Friday, July 31, 2009

SEAPLEX and Project Kaisei Visit The Great Pacific Garbage Patch

Holy Science Friday!

This afternoon on NPR's Science Friday, Miriam Goldstein described a three week scientific mission to study the ecological mess we call the Great Pacific Garbage Patch. She is a graduate student at Scripps Institute of Oceanography and she and her colleagues have obtained a grant sufficient for three weeks' use of Scripps research vessel, New Horizon. You can hear her account of the team's plans here. The project is called SEAPLEX--Scripps Environmental Accumulation of Plastics Expedition. SEAPLEX has its own website, and a newly started --you got it!--blog.

SEAPLEX will be working with Project Kaisei.

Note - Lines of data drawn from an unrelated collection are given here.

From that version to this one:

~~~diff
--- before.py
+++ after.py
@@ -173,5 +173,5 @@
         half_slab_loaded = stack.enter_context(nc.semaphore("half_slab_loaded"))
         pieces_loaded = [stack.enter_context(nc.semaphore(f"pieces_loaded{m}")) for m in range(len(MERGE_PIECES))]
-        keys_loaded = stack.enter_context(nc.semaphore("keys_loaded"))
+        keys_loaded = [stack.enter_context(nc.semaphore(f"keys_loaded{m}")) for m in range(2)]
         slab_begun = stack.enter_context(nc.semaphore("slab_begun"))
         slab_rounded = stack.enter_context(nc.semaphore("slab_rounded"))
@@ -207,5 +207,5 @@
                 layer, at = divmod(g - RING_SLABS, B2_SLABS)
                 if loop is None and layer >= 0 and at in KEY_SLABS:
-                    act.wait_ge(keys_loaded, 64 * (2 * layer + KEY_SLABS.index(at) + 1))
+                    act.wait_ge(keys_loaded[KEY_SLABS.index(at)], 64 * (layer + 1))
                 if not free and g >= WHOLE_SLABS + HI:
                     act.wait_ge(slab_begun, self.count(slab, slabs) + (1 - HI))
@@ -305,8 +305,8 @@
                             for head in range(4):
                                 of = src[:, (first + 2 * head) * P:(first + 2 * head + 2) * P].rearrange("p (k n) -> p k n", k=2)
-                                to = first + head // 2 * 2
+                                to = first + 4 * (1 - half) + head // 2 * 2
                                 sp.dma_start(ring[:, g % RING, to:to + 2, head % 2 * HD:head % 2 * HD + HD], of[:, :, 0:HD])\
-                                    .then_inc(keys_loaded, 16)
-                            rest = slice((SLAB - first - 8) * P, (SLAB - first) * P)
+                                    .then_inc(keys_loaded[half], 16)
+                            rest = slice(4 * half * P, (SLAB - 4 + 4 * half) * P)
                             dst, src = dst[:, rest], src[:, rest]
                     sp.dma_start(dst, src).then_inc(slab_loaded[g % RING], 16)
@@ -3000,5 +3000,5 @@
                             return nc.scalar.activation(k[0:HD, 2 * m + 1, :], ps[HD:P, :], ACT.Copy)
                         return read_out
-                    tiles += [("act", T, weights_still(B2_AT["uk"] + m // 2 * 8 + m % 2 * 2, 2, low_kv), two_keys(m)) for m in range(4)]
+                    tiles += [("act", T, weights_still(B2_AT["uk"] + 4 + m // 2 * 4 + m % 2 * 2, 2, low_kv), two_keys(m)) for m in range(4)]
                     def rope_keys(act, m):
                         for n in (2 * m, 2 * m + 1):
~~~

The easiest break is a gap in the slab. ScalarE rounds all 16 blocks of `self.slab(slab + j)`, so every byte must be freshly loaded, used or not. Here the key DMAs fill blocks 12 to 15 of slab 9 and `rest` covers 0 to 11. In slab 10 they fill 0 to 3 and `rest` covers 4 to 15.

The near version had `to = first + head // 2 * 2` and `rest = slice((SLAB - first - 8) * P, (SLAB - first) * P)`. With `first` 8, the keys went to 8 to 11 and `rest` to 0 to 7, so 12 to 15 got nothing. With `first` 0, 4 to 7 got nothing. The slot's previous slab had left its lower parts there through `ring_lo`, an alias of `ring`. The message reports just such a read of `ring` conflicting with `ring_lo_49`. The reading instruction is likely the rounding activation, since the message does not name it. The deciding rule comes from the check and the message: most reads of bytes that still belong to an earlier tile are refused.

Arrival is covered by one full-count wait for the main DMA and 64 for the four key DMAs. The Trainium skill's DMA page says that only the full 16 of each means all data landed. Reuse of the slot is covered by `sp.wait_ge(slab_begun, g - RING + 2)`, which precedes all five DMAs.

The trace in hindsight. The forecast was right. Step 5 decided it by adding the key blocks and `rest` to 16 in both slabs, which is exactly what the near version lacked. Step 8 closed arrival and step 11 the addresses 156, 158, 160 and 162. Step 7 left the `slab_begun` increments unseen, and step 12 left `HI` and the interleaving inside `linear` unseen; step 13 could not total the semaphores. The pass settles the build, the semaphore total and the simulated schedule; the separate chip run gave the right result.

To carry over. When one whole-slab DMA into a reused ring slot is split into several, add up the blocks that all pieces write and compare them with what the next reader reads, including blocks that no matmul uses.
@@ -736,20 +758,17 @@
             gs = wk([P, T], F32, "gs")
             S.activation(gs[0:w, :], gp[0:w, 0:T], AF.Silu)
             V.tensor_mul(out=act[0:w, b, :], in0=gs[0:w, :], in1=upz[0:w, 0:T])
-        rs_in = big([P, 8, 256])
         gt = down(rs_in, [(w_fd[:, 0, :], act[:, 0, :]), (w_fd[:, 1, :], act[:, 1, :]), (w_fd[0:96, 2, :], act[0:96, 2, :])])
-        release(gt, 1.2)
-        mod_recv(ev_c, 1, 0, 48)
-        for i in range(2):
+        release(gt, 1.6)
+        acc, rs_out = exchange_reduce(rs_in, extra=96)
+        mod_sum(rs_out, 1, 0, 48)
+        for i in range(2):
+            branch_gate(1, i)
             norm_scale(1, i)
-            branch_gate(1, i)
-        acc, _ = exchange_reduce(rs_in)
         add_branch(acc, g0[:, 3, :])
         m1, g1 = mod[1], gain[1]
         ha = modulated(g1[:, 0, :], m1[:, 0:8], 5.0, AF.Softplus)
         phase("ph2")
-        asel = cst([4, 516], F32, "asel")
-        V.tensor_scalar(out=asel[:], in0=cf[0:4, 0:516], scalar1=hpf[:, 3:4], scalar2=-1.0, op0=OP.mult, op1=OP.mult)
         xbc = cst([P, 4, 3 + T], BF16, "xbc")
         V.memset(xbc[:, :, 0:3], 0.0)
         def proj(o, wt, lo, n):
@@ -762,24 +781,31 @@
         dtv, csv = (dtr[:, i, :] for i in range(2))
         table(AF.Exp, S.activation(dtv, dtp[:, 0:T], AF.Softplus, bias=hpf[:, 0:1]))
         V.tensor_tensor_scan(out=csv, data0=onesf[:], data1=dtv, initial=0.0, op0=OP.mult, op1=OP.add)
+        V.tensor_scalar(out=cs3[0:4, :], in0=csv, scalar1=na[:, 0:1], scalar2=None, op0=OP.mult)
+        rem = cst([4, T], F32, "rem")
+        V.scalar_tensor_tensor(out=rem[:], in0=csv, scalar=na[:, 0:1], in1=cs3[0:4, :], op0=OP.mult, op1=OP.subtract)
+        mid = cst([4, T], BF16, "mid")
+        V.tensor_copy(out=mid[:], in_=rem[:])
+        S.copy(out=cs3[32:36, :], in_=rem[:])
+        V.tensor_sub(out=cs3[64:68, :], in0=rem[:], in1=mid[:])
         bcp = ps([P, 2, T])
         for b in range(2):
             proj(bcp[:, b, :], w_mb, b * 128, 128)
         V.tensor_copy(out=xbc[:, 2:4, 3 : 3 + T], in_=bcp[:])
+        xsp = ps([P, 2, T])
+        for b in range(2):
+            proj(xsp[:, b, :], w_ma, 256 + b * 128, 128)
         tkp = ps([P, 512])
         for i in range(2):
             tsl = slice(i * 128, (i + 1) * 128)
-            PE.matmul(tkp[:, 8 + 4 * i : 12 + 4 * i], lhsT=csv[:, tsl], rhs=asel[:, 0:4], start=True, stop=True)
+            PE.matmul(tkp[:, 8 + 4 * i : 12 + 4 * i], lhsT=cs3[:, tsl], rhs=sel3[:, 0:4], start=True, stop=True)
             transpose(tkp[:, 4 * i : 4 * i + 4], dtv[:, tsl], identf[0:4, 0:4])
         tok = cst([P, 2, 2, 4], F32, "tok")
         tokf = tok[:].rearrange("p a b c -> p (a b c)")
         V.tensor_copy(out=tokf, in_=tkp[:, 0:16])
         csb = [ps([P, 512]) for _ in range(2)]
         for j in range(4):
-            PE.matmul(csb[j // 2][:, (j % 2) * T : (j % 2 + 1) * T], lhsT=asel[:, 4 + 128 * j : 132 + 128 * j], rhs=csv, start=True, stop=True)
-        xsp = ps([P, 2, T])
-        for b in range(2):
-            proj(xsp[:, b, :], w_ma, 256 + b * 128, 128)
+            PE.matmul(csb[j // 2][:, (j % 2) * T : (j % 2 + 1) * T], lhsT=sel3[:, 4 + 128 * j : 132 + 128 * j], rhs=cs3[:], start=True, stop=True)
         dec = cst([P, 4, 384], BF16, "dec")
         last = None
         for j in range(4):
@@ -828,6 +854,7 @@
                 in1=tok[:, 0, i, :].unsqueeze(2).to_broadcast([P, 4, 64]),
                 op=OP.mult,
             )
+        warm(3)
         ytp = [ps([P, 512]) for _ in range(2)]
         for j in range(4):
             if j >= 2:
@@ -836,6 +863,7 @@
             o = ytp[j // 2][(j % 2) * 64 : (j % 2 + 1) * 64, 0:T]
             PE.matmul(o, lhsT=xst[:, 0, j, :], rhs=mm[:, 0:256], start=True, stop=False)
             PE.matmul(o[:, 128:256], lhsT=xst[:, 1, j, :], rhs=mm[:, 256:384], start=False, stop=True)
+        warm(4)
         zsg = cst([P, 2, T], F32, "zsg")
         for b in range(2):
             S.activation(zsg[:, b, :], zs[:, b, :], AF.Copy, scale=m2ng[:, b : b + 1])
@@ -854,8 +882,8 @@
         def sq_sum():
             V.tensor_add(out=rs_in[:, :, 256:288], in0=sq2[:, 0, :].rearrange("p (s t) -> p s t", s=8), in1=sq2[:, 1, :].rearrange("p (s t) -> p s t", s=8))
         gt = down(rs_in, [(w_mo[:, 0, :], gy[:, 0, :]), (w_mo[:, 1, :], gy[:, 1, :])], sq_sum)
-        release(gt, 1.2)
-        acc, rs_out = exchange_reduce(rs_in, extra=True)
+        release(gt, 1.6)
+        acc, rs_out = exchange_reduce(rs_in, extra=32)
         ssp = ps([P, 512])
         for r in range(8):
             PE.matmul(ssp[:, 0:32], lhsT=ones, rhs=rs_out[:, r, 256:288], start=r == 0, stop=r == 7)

While the New Horizon leaves San Diego, Project Kaisei's ship will depart from San Francisco with a similar mission:

"Project Kaisei will examine the largest area of the Plastic Vortex, an ocean gyre, situated to the North East of Hawaii, and approximately five days by boat from the United States (San Francisco area). The expedition will consist of a large pass through the Plastic Vortex, with the aim to collect and study plastic and other debris forms from the ocean in order to showcase some of the new technologies that will be used for processing and recycling."

These two expeditions working together give me hope that this environmental mess and its effects on ocean life can be studied and ultimately cleaned up.

I'll be following their progress with interest.